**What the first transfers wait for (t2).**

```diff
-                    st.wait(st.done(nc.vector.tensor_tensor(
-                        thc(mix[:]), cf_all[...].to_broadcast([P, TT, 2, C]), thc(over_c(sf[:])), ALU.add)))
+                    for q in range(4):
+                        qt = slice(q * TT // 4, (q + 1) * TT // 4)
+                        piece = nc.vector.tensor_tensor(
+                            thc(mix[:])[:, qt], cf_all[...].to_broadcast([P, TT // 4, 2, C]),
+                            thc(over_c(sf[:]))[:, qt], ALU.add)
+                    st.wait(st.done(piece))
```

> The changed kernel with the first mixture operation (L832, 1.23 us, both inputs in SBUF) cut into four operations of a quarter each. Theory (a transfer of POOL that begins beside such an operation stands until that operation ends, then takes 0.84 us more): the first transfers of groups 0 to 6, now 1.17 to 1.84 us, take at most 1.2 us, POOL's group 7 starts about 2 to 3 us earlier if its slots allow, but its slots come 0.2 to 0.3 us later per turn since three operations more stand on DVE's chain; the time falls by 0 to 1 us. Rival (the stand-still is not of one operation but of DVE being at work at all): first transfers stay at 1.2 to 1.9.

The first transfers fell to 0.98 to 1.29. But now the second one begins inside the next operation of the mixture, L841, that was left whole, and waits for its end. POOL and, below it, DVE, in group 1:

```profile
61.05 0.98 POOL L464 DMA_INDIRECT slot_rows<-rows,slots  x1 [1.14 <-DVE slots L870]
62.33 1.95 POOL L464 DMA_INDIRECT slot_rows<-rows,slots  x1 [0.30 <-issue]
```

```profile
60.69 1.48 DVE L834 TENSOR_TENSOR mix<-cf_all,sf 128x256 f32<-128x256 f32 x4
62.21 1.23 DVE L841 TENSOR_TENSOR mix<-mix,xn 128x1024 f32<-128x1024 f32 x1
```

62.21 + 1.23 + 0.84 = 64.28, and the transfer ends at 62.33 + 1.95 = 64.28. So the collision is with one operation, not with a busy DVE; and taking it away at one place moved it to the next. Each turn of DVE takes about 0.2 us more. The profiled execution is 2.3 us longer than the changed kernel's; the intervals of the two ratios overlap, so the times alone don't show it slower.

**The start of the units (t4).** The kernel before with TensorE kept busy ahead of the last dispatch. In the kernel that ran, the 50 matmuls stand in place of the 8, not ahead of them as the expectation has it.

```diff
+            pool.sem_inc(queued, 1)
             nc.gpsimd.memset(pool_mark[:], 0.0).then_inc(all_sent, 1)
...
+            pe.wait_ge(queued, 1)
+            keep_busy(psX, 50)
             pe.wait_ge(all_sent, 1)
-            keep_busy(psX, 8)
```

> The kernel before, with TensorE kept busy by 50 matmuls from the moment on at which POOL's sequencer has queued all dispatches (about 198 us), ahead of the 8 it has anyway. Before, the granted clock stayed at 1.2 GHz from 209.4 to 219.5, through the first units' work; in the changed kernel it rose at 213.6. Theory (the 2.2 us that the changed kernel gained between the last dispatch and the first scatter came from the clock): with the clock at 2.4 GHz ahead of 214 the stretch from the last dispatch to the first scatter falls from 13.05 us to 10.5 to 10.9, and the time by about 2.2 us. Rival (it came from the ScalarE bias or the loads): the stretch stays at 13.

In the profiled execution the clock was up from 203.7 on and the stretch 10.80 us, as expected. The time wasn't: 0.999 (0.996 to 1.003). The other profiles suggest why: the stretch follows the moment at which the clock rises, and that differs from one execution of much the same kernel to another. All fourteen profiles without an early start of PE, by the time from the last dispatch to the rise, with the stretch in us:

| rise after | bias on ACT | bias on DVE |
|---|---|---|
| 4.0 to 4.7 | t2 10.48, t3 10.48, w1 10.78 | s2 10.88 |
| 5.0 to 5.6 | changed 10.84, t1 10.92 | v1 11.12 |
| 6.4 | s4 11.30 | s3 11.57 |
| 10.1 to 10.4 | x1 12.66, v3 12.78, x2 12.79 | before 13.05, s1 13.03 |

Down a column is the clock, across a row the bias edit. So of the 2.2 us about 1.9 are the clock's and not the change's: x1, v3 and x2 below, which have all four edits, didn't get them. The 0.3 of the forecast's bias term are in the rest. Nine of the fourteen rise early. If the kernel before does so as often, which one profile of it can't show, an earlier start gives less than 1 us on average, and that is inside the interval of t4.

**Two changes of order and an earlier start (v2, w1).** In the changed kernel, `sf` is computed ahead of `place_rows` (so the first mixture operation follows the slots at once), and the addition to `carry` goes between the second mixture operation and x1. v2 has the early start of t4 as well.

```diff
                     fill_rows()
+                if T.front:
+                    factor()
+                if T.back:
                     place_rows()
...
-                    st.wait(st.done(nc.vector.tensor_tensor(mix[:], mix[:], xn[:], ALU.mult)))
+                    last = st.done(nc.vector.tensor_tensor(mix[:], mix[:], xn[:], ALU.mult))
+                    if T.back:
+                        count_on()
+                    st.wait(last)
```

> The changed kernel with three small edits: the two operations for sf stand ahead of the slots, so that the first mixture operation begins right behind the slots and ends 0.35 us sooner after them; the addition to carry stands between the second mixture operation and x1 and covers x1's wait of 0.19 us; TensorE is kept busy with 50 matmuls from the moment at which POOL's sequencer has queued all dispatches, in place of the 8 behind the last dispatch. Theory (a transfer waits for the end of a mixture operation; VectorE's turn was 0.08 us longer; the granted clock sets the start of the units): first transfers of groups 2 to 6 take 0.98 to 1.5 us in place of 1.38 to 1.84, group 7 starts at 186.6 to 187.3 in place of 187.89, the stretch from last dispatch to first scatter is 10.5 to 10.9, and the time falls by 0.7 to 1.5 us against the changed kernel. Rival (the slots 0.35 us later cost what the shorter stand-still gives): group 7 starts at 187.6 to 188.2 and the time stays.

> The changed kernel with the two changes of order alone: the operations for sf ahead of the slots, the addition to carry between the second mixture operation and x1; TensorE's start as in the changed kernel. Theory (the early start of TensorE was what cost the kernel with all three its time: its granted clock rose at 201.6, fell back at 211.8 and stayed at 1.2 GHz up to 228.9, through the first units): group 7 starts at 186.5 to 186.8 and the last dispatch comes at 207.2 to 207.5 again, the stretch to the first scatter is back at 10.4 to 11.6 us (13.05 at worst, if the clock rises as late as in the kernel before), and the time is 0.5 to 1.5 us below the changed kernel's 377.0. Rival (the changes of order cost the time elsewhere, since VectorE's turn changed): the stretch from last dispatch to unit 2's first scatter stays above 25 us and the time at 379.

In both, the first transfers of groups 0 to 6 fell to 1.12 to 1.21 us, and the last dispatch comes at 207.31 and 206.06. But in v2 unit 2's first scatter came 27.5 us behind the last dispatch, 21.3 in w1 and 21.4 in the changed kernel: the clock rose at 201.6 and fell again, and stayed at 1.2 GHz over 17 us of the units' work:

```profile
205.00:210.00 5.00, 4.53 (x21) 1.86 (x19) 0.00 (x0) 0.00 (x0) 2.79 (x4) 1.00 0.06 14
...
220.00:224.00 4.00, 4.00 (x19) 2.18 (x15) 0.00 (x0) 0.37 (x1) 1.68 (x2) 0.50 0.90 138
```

## Exercise goal
In the preceding material, find each line holding the word "mult" and copy it out.

## Exercise response
-                    st.wait(st.done(nc.vector.tensor_tensor(mix[:], mix[:], xn[:], ALU.mult)))
+                    last = st.done(nc.vector.tensor_tensor(mix[:], mix[:], xn[:], ALU.mult))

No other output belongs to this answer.